2 Clavien P-A, Selzner M, Rüdiger HA, et al. A Prospective Randomized Study in 100 Consecutive Patients Undergoing Major Liver Resection With Versus Without Ischemic Preconditioning. Annals of Surgery 2003;238:843–52.
3 Li S-Q, Liang L-J, Huang J-F, et al. Ischemic preconditioning protects liver from hepatectomy under hepatic inflow occlusion for hepatocellular carcinoma patients with cirrhosis. World J Gastroenterol 2004;10:2580–4.
4 Choukèr A, Martignoni A, Schauer R, et al. Beneficial effects of ischemic preconditioning in patients undergoing hepatectomy: the role of neutrophils. Arch Surg 2005;140:129–36.
5 Petrowsky H, McCormack L, Trujillo M, et al. A Prospective, Randomized, Controlled Trial Comparing Intermittent Portal Triad Clamping Versus Ischemic Preconditioning With Continuous Clamping for Major Liver Resection. Annals of Surgery 2006;244:921–30.
6 Heizmann O, Loehe F, Volk A, et al.
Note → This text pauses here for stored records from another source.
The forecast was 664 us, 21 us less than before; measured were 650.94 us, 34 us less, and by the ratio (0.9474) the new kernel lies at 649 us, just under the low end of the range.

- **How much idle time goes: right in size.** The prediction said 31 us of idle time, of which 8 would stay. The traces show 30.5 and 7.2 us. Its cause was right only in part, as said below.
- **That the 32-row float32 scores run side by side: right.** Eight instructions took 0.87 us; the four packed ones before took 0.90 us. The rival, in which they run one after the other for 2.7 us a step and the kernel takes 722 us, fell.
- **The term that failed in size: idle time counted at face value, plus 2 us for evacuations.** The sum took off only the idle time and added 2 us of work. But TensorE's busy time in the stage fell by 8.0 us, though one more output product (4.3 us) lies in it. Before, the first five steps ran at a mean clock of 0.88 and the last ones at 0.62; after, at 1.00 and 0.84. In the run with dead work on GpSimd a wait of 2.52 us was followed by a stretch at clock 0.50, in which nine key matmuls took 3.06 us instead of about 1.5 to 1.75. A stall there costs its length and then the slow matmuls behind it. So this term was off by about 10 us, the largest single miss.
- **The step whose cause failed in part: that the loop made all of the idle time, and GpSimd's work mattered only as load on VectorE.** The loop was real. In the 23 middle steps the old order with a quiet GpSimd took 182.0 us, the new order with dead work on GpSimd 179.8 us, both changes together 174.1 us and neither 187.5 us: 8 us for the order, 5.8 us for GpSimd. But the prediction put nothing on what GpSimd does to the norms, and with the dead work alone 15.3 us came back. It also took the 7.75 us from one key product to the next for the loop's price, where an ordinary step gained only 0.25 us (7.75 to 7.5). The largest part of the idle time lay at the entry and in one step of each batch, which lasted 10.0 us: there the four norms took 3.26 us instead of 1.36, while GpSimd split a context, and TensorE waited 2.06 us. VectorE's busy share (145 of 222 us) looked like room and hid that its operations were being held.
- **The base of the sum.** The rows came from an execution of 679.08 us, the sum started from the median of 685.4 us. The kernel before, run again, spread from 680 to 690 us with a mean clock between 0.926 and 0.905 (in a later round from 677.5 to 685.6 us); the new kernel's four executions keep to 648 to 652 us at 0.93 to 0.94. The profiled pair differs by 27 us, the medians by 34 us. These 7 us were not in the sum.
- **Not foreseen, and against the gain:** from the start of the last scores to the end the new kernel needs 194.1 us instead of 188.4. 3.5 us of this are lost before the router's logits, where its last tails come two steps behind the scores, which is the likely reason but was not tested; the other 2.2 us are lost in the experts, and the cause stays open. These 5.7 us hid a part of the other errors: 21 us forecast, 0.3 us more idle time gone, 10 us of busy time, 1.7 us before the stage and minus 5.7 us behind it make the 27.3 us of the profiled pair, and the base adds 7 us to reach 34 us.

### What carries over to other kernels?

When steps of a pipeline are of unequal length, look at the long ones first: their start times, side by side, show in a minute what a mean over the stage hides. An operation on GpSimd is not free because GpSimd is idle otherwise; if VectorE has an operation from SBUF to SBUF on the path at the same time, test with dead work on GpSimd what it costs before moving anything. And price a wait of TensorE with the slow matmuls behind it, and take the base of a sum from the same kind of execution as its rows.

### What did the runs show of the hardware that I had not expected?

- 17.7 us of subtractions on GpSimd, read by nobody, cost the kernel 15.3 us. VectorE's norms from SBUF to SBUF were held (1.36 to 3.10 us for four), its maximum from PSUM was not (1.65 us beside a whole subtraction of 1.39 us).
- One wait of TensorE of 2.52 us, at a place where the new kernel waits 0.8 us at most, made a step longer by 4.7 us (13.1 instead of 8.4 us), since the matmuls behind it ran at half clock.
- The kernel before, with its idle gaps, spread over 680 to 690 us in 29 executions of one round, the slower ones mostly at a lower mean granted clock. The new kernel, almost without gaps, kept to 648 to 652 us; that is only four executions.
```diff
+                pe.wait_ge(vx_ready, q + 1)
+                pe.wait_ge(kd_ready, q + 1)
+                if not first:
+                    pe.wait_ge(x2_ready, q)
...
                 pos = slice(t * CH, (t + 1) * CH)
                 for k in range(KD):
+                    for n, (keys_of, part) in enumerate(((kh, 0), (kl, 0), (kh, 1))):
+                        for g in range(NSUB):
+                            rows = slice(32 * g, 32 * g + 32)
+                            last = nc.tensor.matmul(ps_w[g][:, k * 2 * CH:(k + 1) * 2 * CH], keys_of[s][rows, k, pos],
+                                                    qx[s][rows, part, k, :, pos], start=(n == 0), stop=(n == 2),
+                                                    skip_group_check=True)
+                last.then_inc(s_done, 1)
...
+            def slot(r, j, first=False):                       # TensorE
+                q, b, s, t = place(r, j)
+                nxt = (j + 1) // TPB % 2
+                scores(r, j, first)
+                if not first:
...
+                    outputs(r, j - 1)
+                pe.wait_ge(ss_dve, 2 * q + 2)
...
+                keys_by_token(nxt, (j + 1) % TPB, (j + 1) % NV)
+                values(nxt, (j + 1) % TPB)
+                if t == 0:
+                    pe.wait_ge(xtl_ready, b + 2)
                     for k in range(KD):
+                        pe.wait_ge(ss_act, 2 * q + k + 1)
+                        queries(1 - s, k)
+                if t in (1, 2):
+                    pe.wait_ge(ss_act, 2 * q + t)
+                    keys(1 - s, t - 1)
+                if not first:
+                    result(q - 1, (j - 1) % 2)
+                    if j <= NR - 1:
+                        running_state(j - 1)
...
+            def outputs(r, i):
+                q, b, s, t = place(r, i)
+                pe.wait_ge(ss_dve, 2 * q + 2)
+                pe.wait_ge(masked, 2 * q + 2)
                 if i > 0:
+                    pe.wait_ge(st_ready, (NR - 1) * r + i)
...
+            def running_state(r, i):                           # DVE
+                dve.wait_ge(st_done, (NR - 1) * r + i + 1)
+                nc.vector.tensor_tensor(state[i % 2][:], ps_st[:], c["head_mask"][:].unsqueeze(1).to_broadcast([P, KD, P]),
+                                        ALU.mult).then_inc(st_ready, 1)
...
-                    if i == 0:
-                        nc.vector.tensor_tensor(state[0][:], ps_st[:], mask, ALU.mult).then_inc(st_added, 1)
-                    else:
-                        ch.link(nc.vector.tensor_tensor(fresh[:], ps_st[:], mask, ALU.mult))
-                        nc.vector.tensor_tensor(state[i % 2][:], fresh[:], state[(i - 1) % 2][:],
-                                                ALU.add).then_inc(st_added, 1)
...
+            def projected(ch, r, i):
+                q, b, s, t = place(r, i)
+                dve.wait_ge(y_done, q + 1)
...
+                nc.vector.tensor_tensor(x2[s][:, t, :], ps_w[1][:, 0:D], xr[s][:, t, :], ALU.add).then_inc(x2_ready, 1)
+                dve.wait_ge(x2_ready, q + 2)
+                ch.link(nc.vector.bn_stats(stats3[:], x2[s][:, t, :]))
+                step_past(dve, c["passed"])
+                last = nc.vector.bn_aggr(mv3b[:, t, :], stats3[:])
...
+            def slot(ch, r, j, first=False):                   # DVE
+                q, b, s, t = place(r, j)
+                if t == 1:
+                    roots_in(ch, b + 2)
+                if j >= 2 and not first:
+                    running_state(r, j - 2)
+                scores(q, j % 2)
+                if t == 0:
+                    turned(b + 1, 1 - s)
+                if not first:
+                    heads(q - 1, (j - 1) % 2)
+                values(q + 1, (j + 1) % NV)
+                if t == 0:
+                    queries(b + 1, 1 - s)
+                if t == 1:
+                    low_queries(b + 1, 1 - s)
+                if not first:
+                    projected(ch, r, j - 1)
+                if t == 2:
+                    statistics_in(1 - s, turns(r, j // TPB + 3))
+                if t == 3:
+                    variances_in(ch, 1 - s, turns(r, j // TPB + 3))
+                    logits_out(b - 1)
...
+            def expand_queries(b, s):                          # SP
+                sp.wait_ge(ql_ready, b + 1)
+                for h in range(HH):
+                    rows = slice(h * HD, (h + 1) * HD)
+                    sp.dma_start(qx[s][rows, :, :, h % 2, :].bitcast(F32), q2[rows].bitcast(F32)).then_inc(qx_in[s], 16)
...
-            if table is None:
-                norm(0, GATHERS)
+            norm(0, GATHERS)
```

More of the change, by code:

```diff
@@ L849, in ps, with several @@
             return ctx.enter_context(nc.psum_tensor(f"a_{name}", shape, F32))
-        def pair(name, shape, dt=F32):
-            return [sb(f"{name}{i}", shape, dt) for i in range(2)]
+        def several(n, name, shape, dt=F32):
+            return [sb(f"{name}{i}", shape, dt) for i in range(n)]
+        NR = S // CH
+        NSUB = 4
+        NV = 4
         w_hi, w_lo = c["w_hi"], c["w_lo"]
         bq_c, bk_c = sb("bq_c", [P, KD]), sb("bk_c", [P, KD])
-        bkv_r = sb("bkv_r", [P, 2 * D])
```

Ischemic preconditioning improves postoperative outcome after liver resections: a randomized controlled study. European journal of medical research 2008;13:79.
7 Arkadopoulos N, Kostopanagiotou G, Theodoraki K, et al. Ischemic Preconditioning Confers Antiapoptotic Protection During Major Hepatectomies Performed Under Combined Inflow and Outflow Exclusion of the Liver. A Randomized Clinical Trial. World J Surg 2009;33:1909–15.
8 Scatton O, Zalinski S, Jegou D, et al. Randomized clinical trial of ischaemic preconditioning in major liver resection with intermittent Pringle manoeuvre. Br J Surg 2011;98:1236–43.
9 Lazo M, Selvin E, Clark JM. Brief communication: clinical implications of short-term variability in liver function test results. Ann Intern Med 2008;148:348–52.